JAKARTA, GLOBALPLANET - Referendum yang diikuti 51 persen dari total jumlah daftar pemilih tetap (DPT) itu untuk sementara waktu memenangkan FTA RI-Swiss, termasuk perdagangan minyak sawit mentah atau crude palm oil (CPO).
"Kami menyambut baik sikap masyarakat Swiss yang memahami isu-isu keberlanjutan sawit dengan baik," kata Ketua Bidang Komunikasi Gapki Tofan Mahdi, Selasa (9/3/2021).
Tofan yakin sektor kelapa sawit akan selalu mendapat protes di Benua Eropa karena banyak Lembaga Swadaya Masyarakat (LSM) yang menentang minyak sawit masuk perjanjian IE-CEPA (Indonesia-EFTA Comprehensive Economic Partnership Agreement).
"Tentu saja, serangan terhadap sawit di Tanah Eropa masih akan terus terjadi selama sawit masih menjadi komoditas nomor satu dalam pasar minyak nabati dunia," ujar Tofan.
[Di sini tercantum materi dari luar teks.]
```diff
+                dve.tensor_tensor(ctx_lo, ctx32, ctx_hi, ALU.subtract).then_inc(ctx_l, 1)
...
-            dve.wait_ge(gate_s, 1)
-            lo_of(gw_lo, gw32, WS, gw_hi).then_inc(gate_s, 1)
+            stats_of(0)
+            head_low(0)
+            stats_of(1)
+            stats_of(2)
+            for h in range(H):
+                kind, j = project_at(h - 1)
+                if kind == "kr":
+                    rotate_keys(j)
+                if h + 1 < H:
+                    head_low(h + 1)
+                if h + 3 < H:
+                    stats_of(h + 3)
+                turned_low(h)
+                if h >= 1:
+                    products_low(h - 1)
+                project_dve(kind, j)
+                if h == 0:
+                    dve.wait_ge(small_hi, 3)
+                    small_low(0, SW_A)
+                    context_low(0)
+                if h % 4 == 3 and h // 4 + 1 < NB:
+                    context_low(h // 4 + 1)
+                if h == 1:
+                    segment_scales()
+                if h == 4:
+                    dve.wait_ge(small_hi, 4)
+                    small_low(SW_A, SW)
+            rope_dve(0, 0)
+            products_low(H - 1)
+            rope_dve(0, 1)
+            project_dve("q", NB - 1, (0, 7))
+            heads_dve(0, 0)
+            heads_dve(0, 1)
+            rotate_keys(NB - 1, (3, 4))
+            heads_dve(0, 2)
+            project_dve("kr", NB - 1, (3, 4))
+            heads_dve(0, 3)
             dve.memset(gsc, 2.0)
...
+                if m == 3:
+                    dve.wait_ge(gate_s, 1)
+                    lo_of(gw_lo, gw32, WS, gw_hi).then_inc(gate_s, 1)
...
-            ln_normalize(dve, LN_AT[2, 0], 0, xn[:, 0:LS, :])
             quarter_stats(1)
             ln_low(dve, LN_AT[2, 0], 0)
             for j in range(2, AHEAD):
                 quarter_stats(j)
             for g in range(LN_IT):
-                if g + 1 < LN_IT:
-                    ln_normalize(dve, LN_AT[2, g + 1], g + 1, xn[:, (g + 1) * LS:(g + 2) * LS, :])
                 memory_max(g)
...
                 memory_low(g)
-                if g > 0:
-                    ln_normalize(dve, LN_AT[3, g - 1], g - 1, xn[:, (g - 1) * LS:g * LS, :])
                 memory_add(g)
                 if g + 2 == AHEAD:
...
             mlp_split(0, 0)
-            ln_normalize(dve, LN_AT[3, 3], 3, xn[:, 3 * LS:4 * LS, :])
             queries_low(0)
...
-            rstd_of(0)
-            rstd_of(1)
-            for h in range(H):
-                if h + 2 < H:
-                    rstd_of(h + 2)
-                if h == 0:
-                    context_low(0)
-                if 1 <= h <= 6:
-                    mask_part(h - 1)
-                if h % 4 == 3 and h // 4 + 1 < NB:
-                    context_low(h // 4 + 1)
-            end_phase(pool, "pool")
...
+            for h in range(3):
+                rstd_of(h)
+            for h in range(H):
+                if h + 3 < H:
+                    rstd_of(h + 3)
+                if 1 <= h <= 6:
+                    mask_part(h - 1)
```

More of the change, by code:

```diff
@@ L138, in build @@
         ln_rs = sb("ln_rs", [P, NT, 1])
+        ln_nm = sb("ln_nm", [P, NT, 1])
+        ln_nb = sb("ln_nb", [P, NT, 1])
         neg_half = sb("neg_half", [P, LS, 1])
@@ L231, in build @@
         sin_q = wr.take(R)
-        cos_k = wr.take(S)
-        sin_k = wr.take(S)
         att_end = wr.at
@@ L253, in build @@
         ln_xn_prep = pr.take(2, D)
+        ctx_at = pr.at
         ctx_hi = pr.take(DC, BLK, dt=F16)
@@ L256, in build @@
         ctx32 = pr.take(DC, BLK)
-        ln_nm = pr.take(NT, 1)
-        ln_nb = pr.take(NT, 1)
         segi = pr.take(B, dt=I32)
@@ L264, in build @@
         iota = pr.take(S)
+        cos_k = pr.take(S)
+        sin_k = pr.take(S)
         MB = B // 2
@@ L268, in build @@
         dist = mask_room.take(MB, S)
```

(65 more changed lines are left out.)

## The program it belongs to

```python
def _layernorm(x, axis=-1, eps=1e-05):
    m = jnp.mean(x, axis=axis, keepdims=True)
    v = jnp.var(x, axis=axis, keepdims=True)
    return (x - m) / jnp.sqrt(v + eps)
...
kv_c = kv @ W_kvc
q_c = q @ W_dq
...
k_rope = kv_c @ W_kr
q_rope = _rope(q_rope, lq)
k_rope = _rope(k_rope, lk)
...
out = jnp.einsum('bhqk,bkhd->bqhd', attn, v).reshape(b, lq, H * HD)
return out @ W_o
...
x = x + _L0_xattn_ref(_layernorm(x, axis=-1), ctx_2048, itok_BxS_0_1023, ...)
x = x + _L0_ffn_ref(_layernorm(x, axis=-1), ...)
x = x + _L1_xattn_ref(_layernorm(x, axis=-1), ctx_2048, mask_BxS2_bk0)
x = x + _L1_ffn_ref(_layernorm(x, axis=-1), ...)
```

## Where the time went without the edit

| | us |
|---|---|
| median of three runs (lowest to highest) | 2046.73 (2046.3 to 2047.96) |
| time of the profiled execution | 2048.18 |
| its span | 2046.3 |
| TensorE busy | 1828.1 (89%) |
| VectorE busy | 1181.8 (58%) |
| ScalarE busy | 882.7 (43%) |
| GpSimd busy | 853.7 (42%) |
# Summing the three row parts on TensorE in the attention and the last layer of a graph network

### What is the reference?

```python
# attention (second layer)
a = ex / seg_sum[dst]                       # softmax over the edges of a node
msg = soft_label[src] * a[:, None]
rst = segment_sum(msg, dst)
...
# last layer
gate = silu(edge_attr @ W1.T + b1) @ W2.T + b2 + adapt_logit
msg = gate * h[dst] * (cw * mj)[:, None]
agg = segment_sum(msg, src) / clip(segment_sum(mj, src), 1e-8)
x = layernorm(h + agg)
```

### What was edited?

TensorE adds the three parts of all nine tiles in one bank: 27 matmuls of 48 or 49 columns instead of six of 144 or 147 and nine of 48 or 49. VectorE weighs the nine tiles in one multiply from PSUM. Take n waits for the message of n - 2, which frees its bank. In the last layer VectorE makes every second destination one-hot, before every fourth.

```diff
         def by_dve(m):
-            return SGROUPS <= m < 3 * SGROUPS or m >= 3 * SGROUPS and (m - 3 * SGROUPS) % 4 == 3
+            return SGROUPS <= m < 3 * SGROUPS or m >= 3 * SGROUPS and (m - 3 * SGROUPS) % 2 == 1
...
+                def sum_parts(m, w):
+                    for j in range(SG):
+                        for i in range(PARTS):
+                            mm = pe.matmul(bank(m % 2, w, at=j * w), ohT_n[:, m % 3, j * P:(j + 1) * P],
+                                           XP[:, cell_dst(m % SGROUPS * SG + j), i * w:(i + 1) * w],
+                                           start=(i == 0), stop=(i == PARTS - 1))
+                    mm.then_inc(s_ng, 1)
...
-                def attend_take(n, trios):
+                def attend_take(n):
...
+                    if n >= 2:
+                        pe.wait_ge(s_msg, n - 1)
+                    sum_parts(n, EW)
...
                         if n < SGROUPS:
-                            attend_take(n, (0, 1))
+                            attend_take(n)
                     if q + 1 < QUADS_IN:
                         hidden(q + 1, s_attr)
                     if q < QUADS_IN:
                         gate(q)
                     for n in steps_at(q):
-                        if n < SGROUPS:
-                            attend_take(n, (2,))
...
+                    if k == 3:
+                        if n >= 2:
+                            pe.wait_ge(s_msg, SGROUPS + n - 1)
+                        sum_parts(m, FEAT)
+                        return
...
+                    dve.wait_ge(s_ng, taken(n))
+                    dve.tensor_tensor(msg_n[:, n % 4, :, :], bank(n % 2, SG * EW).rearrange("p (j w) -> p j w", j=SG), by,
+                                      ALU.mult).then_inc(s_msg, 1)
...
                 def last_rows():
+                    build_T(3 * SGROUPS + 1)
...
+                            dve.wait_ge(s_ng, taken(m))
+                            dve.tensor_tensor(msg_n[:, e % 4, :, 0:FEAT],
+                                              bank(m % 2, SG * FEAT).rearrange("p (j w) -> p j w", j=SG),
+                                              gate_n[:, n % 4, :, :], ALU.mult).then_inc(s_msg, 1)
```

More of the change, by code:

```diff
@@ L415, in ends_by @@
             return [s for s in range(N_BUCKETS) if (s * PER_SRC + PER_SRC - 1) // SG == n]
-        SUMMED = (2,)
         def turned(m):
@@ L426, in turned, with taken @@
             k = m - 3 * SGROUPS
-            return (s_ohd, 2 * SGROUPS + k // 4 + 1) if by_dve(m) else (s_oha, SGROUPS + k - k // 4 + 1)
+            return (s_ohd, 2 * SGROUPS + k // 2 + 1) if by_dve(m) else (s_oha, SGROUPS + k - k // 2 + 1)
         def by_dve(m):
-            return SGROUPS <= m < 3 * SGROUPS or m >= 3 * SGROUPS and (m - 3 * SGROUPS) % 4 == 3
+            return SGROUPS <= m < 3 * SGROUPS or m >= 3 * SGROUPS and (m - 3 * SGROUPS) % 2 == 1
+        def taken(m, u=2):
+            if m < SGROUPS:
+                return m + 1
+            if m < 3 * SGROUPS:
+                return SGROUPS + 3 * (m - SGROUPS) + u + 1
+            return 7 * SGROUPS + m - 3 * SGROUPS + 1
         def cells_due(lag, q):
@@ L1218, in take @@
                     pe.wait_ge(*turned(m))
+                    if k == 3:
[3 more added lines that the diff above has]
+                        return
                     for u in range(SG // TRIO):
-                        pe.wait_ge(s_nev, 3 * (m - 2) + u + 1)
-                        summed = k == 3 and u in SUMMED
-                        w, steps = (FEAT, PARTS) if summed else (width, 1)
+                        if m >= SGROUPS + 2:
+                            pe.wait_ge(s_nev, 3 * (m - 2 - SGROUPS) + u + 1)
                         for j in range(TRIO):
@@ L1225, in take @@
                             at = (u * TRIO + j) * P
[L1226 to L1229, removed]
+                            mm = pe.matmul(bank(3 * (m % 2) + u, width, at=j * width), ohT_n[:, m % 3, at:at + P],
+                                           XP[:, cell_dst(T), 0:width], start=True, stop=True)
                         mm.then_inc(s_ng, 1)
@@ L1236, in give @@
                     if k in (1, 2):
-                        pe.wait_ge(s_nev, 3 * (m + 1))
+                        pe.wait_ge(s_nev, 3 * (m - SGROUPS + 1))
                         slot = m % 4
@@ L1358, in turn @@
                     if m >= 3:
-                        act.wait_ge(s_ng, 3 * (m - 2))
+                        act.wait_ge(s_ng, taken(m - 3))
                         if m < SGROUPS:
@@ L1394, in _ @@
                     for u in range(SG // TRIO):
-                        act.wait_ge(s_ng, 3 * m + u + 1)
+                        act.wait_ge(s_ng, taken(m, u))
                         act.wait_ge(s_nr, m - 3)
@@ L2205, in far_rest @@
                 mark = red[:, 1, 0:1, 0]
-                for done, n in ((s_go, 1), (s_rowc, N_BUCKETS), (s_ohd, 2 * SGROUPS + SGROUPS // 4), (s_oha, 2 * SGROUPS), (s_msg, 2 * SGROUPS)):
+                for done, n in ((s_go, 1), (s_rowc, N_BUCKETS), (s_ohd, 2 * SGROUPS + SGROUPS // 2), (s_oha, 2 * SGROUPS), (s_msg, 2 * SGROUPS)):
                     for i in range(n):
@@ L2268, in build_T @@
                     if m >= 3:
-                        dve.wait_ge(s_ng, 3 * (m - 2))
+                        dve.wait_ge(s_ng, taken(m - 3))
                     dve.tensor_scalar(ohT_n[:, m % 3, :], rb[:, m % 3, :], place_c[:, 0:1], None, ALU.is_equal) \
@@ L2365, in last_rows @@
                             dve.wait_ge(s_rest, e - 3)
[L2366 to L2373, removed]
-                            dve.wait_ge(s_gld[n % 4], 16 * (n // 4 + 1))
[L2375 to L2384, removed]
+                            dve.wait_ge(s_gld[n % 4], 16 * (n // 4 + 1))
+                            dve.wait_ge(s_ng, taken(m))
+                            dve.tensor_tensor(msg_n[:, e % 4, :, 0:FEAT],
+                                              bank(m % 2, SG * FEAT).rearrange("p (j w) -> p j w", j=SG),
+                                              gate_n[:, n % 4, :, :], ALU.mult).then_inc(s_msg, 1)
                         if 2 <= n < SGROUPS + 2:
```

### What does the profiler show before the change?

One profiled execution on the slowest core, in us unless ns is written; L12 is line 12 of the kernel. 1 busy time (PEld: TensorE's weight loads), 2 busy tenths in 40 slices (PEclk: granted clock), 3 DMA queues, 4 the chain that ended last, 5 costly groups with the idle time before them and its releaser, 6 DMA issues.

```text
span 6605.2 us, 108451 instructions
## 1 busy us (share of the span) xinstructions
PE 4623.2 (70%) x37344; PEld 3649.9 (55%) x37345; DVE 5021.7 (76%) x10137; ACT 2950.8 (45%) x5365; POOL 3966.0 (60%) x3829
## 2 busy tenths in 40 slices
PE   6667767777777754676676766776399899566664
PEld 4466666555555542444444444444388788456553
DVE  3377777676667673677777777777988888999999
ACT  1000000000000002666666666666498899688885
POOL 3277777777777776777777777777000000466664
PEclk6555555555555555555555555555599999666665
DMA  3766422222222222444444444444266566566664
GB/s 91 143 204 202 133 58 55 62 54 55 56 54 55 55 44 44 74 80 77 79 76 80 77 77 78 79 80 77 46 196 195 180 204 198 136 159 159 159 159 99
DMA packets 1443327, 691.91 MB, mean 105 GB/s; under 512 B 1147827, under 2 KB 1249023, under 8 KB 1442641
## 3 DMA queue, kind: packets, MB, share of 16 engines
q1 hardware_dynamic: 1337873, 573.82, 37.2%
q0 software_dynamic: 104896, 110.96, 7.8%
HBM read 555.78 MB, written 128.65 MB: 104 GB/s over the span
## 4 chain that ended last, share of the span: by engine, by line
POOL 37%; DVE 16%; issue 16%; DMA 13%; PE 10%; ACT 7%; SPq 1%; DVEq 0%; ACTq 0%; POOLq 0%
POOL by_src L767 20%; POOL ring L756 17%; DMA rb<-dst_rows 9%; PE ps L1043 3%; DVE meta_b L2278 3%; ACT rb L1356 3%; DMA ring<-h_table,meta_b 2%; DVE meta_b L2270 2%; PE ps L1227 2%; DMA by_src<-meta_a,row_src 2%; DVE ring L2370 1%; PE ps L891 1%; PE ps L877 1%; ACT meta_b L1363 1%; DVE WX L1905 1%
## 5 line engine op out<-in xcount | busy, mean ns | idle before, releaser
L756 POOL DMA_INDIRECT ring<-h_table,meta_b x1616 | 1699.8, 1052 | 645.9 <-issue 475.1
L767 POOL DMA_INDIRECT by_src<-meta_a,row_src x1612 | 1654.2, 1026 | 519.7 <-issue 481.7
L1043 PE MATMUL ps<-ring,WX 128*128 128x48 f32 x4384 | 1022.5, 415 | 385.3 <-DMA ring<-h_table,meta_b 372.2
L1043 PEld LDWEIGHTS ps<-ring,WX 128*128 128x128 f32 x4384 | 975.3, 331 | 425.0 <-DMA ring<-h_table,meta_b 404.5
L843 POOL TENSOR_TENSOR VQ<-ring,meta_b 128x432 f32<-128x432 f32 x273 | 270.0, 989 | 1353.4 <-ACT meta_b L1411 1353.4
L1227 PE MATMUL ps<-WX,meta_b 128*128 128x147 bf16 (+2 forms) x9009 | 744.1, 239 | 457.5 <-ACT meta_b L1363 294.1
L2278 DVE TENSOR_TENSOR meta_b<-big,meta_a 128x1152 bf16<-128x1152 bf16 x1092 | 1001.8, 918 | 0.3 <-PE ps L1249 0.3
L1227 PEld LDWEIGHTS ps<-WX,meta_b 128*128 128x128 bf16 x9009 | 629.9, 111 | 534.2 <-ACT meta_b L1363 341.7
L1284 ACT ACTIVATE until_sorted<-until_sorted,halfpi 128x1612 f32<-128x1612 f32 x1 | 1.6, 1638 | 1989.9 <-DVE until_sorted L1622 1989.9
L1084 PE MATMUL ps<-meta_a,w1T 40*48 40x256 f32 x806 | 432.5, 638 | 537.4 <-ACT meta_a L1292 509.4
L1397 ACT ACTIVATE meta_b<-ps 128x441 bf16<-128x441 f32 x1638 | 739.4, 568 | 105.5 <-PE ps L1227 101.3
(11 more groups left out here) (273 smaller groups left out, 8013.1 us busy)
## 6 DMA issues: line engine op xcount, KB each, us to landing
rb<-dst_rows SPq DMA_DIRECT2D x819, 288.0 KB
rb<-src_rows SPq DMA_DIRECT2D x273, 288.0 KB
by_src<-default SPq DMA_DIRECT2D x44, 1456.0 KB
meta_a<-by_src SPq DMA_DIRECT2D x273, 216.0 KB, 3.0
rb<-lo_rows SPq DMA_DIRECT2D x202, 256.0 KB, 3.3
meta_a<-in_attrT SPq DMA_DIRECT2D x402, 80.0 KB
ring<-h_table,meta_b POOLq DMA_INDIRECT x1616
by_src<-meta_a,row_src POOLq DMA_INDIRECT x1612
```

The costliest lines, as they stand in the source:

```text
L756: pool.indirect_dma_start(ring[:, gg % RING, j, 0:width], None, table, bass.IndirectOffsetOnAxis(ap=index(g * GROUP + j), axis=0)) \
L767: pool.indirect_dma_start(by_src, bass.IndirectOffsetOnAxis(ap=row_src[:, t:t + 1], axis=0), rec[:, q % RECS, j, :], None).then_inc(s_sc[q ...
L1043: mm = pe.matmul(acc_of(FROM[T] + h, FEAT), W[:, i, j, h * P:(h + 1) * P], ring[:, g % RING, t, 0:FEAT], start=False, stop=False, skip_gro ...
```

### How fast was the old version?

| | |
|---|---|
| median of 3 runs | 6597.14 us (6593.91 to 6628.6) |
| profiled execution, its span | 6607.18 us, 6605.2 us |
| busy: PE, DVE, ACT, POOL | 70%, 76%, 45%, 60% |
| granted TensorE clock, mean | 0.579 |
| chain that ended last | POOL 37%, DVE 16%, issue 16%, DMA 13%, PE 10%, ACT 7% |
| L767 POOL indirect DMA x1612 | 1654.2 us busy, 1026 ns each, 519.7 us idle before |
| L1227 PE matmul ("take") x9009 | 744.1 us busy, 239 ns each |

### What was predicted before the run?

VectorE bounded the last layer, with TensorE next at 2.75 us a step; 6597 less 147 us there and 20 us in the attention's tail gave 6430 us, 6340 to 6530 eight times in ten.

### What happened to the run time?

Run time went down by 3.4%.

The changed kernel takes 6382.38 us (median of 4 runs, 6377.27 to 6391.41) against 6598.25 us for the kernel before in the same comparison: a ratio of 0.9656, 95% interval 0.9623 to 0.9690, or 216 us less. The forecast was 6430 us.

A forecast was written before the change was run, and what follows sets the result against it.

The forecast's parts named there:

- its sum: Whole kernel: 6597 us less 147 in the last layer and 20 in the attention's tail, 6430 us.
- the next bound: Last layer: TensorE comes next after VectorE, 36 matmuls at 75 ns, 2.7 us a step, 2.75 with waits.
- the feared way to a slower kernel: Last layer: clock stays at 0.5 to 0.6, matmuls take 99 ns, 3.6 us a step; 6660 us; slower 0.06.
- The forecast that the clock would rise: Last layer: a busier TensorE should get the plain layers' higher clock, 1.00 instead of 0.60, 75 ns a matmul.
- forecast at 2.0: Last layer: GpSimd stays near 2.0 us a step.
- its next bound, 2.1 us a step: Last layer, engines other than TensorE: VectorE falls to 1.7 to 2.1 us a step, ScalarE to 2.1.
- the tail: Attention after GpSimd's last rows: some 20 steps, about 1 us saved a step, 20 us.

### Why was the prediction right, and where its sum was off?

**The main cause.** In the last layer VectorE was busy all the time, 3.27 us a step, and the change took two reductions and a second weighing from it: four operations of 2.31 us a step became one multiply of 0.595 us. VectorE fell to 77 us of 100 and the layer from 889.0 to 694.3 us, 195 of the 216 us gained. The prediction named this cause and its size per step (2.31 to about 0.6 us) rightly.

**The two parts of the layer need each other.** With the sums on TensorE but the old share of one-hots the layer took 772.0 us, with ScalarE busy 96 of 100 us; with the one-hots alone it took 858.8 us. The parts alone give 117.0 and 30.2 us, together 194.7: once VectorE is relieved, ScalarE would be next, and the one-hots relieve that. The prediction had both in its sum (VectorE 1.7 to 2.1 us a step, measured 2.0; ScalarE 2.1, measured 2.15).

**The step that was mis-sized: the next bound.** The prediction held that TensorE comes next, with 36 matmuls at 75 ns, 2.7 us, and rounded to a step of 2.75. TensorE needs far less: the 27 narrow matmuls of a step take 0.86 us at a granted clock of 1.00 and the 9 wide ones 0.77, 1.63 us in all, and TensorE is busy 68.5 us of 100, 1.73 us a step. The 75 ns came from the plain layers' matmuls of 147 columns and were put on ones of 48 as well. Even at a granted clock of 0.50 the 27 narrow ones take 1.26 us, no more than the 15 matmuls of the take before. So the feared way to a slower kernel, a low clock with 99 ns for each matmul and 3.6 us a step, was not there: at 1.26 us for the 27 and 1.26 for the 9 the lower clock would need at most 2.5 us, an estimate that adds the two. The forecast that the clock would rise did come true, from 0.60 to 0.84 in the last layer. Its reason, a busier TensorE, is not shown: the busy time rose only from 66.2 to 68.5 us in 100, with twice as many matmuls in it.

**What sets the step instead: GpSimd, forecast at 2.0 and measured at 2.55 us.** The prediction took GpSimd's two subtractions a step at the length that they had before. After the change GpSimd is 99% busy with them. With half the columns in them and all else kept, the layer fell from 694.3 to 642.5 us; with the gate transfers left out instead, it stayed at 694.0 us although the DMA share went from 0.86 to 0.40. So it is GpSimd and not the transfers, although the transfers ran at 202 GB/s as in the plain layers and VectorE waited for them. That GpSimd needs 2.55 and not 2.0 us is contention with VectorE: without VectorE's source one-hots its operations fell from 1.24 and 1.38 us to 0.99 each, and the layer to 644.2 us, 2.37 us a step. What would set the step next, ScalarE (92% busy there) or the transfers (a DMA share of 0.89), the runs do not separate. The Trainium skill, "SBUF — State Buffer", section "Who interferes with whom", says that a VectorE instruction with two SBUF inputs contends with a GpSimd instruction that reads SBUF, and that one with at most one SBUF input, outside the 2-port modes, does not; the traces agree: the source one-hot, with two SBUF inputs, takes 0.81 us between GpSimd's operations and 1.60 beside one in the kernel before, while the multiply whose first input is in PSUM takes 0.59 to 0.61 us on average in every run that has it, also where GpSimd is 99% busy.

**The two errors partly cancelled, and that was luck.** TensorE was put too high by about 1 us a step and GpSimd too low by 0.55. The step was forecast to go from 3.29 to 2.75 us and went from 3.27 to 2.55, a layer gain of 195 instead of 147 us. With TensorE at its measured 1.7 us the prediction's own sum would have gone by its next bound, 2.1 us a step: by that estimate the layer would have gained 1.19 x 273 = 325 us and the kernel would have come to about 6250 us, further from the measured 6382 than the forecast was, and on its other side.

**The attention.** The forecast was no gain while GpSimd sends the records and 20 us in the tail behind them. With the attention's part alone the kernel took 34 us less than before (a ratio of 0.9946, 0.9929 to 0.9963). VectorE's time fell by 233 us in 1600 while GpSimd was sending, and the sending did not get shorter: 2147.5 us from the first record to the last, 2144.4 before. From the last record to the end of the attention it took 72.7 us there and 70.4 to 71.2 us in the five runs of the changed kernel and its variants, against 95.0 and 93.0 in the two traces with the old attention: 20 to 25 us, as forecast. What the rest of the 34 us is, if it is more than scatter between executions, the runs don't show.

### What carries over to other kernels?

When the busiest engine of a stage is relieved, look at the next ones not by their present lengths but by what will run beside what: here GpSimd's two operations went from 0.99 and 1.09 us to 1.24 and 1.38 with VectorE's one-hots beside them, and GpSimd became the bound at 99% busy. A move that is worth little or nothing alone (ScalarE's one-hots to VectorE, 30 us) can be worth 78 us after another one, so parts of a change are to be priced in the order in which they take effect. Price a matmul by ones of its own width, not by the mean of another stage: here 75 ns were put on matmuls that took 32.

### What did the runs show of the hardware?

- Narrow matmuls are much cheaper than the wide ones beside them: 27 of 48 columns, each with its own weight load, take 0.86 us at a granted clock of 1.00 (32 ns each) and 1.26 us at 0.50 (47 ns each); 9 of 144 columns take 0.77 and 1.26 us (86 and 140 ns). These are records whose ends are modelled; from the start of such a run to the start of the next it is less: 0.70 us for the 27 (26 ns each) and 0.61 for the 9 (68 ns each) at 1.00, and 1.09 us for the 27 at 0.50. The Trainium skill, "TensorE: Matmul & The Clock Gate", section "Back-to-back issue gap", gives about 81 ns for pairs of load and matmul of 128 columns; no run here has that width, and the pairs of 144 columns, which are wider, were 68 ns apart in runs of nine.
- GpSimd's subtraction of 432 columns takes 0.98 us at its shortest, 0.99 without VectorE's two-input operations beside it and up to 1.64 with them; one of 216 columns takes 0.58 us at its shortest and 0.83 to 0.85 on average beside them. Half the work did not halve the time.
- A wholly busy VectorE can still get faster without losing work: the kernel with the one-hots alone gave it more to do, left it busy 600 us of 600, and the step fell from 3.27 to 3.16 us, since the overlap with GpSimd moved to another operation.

"LSM-LSM anti-sawit di Swiss masih terus mencari cara lain agar sawit tidak masuk dalam IE-CEPA," tambahnya.
Sebanyak 51,6 persen suara masyarakat Swiss mendukung minyak sawit Indonesia bisa dijual di pasar Swiss bebas bea cukai. Sebelumnya, kampanye penolakan produk kelapa sawit dan turunannya dari Indonesia terjadi di Swiss. Bahkan, usulan referendum penolakan produk tersebut masuk ke Bundekanzlei, Mahkamah Konstitusi Swiss.
Pada Juli 2020, Kedutaan Besar Republik Indonesia untuk Swiss menyebut, referendum itu muncul karena ada kelompok yang tidak setuju dengan IE-CEPA, lantaran terdapat komoditas minyak sawit yang masuk di dalam drafnya.